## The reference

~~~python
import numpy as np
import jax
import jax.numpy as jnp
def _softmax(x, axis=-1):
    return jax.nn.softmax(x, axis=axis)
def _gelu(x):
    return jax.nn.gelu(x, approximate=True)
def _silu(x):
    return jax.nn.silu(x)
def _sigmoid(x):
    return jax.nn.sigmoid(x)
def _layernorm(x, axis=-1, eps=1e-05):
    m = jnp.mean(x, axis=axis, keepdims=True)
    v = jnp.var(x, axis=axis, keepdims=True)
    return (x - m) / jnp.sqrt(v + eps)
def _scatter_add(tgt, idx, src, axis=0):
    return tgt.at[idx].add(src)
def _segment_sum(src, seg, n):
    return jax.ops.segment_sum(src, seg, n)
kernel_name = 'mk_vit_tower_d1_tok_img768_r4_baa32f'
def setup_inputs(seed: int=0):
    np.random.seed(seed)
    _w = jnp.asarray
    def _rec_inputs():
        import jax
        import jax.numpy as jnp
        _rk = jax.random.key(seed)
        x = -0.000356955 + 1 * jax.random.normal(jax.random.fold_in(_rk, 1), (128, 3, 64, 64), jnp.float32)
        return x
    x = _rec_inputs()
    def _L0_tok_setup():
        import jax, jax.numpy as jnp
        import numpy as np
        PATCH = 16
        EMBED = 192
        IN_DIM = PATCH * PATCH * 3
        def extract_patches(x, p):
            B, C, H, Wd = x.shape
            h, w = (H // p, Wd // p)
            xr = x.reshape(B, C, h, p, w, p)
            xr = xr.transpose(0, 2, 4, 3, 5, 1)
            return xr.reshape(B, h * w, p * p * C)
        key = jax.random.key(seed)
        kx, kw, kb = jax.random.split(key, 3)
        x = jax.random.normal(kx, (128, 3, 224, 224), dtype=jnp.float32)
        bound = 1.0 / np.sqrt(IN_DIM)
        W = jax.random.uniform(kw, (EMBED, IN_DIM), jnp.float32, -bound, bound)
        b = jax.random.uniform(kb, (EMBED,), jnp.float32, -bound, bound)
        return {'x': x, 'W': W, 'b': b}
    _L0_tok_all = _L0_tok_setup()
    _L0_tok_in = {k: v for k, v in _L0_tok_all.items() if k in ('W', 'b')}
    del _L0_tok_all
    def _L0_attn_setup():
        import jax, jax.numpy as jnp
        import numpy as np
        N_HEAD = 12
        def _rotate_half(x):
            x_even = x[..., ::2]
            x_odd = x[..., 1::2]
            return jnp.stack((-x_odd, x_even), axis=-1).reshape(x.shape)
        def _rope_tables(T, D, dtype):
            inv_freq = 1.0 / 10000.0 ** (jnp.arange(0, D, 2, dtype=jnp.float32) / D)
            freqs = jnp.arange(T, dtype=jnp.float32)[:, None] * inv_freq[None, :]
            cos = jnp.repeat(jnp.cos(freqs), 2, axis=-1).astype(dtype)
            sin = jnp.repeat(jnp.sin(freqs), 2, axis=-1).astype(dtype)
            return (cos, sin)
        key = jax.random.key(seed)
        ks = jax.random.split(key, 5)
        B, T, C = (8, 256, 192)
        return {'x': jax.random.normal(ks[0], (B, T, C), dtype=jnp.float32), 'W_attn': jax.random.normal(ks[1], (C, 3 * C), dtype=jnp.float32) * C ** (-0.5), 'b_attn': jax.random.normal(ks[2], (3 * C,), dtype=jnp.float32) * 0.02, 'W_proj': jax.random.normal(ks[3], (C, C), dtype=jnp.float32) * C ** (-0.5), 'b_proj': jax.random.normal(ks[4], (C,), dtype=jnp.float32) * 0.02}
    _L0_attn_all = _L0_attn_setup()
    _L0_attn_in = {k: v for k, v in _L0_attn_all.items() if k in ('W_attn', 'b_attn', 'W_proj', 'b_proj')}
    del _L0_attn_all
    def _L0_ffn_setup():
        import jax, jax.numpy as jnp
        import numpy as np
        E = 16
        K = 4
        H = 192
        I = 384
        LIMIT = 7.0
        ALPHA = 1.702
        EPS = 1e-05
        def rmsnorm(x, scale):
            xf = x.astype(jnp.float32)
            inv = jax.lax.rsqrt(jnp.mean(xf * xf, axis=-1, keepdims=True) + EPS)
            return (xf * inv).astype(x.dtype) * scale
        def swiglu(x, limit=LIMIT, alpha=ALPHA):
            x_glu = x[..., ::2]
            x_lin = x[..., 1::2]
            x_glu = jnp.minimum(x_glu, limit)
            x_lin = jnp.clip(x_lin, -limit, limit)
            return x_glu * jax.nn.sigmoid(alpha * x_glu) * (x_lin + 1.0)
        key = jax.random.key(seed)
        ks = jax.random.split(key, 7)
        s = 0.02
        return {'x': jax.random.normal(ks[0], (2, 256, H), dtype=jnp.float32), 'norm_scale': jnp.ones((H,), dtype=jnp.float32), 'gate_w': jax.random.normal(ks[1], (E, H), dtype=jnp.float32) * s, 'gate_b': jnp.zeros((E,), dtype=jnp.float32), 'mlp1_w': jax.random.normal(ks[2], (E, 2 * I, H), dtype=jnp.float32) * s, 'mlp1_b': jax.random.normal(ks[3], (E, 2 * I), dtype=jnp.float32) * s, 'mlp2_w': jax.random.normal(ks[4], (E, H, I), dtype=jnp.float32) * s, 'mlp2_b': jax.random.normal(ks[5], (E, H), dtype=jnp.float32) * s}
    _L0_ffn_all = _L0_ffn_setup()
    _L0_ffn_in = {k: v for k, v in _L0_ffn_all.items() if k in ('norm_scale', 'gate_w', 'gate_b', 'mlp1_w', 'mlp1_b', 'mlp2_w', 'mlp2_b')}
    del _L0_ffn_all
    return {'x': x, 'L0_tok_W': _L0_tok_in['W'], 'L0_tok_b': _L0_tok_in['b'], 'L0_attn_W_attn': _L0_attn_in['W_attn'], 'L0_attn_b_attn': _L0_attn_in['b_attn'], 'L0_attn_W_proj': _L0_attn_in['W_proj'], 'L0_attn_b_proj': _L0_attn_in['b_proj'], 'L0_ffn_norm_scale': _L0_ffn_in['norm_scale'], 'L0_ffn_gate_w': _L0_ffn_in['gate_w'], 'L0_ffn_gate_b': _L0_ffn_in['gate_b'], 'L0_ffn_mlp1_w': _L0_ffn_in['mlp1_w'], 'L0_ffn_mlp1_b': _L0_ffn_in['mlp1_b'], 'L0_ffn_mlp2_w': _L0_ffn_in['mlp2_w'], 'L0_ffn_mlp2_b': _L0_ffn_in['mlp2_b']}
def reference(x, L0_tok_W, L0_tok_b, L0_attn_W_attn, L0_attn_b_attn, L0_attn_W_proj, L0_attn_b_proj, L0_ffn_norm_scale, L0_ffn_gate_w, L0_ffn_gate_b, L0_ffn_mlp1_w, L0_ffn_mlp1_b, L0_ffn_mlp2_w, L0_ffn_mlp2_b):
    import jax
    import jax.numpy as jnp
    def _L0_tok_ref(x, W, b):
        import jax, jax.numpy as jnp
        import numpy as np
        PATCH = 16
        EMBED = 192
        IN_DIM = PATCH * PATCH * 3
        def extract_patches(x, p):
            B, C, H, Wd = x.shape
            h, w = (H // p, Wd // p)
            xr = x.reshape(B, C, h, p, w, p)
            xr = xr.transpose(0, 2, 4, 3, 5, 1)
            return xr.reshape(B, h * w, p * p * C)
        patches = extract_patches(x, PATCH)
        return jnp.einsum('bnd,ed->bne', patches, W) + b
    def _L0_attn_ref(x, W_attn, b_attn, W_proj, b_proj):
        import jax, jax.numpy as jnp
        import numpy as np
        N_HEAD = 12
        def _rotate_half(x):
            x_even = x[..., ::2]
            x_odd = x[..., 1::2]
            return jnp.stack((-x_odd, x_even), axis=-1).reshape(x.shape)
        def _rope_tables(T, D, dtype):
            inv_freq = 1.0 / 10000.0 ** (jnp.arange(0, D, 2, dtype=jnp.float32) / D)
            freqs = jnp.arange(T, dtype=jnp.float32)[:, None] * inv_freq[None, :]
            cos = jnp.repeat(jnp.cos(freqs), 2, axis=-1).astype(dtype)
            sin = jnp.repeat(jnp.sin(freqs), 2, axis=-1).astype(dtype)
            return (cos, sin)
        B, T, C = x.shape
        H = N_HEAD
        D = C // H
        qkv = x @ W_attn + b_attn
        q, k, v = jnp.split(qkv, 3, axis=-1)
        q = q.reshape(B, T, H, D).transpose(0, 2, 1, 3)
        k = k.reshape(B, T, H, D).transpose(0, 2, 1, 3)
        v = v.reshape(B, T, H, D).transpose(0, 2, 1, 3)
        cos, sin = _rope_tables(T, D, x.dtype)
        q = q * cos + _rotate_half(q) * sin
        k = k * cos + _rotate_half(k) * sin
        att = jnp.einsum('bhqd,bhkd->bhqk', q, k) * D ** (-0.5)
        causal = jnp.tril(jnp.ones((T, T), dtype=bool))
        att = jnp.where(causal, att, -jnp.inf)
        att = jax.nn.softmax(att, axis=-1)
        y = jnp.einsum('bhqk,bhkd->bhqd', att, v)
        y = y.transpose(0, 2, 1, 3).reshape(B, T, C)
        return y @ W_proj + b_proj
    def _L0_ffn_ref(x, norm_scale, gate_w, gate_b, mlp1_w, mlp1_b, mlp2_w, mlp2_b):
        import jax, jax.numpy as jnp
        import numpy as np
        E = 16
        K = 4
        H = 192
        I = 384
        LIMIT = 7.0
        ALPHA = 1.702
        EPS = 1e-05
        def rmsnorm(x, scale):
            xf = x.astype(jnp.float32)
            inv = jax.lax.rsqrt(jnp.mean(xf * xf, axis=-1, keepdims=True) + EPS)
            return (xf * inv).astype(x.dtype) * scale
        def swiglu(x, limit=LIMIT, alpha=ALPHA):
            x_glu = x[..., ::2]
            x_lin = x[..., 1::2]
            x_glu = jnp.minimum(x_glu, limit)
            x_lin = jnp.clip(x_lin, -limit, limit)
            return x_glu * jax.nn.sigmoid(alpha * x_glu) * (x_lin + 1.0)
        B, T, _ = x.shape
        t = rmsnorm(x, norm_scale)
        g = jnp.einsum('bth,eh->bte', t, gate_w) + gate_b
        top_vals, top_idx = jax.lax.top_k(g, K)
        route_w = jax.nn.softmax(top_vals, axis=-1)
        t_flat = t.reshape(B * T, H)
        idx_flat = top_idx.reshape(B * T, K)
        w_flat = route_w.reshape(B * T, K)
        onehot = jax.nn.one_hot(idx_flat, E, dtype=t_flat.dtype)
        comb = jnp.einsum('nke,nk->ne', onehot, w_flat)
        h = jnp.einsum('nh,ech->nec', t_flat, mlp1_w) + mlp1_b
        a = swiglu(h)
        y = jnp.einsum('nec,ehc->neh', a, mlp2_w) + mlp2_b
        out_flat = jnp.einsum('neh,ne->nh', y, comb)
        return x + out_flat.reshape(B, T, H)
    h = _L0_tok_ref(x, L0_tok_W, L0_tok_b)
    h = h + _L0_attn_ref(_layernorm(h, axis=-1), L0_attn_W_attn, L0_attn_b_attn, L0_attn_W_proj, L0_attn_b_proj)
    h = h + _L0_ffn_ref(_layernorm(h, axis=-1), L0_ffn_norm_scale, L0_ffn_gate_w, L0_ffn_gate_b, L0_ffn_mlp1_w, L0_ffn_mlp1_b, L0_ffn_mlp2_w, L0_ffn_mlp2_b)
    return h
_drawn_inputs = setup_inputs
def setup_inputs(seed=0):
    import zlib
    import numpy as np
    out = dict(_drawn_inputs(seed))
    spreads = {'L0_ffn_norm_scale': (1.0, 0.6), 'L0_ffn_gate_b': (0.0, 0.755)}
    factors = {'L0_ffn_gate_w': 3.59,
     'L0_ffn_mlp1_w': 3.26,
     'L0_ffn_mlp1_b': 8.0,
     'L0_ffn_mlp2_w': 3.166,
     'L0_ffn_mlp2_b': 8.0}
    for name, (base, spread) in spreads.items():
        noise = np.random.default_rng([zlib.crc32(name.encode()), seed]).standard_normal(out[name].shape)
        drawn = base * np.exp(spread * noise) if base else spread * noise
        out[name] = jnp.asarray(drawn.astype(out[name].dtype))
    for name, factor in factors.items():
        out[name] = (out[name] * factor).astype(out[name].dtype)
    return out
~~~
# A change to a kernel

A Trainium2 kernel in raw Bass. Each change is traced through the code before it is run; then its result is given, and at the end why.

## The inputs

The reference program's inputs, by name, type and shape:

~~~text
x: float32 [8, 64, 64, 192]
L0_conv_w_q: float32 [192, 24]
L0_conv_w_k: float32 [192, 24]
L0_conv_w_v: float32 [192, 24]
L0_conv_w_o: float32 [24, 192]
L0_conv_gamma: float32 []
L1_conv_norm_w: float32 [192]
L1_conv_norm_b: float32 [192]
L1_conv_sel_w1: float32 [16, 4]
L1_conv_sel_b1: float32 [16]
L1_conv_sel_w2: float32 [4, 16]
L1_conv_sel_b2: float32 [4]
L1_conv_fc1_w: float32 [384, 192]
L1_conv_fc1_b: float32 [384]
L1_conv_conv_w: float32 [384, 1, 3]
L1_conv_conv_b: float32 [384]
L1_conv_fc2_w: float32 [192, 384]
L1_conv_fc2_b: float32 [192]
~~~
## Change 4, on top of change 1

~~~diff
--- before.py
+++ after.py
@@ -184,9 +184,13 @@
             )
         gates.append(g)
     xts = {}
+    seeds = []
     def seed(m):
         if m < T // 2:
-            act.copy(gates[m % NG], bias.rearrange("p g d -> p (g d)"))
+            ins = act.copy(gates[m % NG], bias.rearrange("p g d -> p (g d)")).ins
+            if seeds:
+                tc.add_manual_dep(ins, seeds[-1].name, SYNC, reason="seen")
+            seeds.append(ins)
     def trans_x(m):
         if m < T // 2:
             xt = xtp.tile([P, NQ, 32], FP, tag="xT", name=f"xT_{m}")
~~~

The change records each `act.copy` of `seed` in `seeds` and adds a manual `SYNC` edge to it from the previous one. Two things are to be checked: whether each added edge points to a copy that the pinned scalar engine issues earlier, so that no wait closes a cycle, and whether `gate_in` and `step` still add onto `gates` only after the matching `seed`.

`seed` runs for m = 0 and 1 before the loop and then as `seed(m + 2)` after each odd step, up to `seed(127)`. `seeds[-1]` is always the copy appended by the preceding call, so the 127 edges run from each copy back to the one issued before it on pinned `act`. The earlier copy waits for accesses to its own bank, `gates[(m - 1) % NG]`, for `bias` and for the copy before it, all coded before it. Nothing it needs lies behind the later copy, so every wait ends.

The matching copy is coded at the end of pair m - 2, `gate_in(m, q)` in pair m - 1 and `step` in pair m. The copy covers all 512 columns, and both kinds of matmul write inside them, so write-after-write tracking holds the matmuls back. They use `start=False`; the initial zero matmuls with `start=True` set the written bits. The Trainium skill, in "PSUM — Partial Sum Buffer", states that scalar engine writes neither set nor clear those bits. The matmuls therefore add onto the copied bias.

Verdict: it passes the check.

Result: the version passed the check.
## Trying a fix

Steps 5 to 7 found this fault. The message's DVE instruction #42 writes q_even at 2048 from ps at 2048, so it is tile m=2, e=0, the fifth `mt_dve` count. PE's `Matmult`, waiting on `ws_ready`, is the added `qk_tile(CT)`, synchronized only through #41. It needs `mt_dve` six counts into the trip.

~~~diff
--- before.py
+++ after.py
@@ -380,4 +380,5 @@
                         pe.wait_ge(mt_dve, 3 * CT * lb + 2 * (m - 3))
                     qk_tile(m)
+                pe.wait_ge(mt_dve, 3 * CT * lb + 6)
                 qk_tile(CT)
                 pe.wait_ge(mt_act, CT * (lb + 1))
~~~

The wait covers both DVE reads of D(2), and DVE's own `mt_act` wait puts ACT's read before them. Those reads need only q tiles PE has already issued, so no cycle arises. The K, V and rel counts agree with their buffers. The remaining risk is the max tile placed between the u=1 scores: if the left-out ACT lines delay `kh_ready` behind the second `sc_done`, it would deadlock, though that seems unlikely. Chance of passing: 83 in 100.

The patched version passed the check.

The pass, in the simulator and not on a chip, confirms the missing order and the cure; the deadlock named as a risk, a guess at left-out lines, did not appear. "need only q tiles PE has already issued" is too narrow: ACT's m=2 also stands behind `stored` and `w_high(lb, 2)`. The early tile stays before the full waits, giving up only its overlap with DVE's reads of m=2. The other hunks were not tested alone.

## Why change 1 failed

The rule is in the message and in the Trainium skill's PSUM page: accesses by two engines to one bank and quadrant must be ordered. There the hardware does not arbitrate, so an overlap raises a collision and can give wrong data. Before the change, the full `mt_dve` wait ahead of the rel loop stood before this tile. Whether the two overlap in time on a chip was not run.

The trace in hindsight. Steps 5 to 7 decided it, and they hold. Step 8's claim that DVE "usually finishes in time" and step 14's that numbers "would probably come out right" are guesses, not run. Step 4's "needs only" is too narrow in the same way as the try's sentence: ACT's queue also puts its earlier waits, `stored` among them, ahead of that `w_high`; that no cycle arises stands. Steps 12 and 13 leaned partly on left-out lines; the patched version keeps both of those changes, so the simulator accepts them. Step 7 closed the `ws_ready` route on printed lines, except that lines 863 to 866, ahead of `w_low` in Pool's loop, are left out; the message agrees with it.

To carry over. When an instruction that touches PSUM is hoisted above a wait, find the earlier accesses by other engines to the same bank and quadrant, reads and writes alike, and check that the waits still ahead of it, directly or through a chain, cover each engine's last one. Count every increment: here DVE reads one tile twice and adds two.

Action item
Retype, in the same exact form, the lines of the material above from the line holding "return jax.nn.sigmoid(x)" through the line holding "return jax.ops.segment_sum(src, seg, n)".

Task output
    return jax.nn.sigmoid(x)
def _layernorm(x, axis=-1, eps=1e-05):
    m = jnp.mean(x, axis=axis, keepdims=True)
    v = jnp.var(x, axis=axis, keepdims=True)
    return (x - m) / jnp.sqrt(v + eps)
def _scatter_add(tgt, idx, src, axis=0):
    return tgt.at[idx].add(src)
def _segment_sum(src, seg, n):
    return jax.ops.segment_sum(src, seg, n)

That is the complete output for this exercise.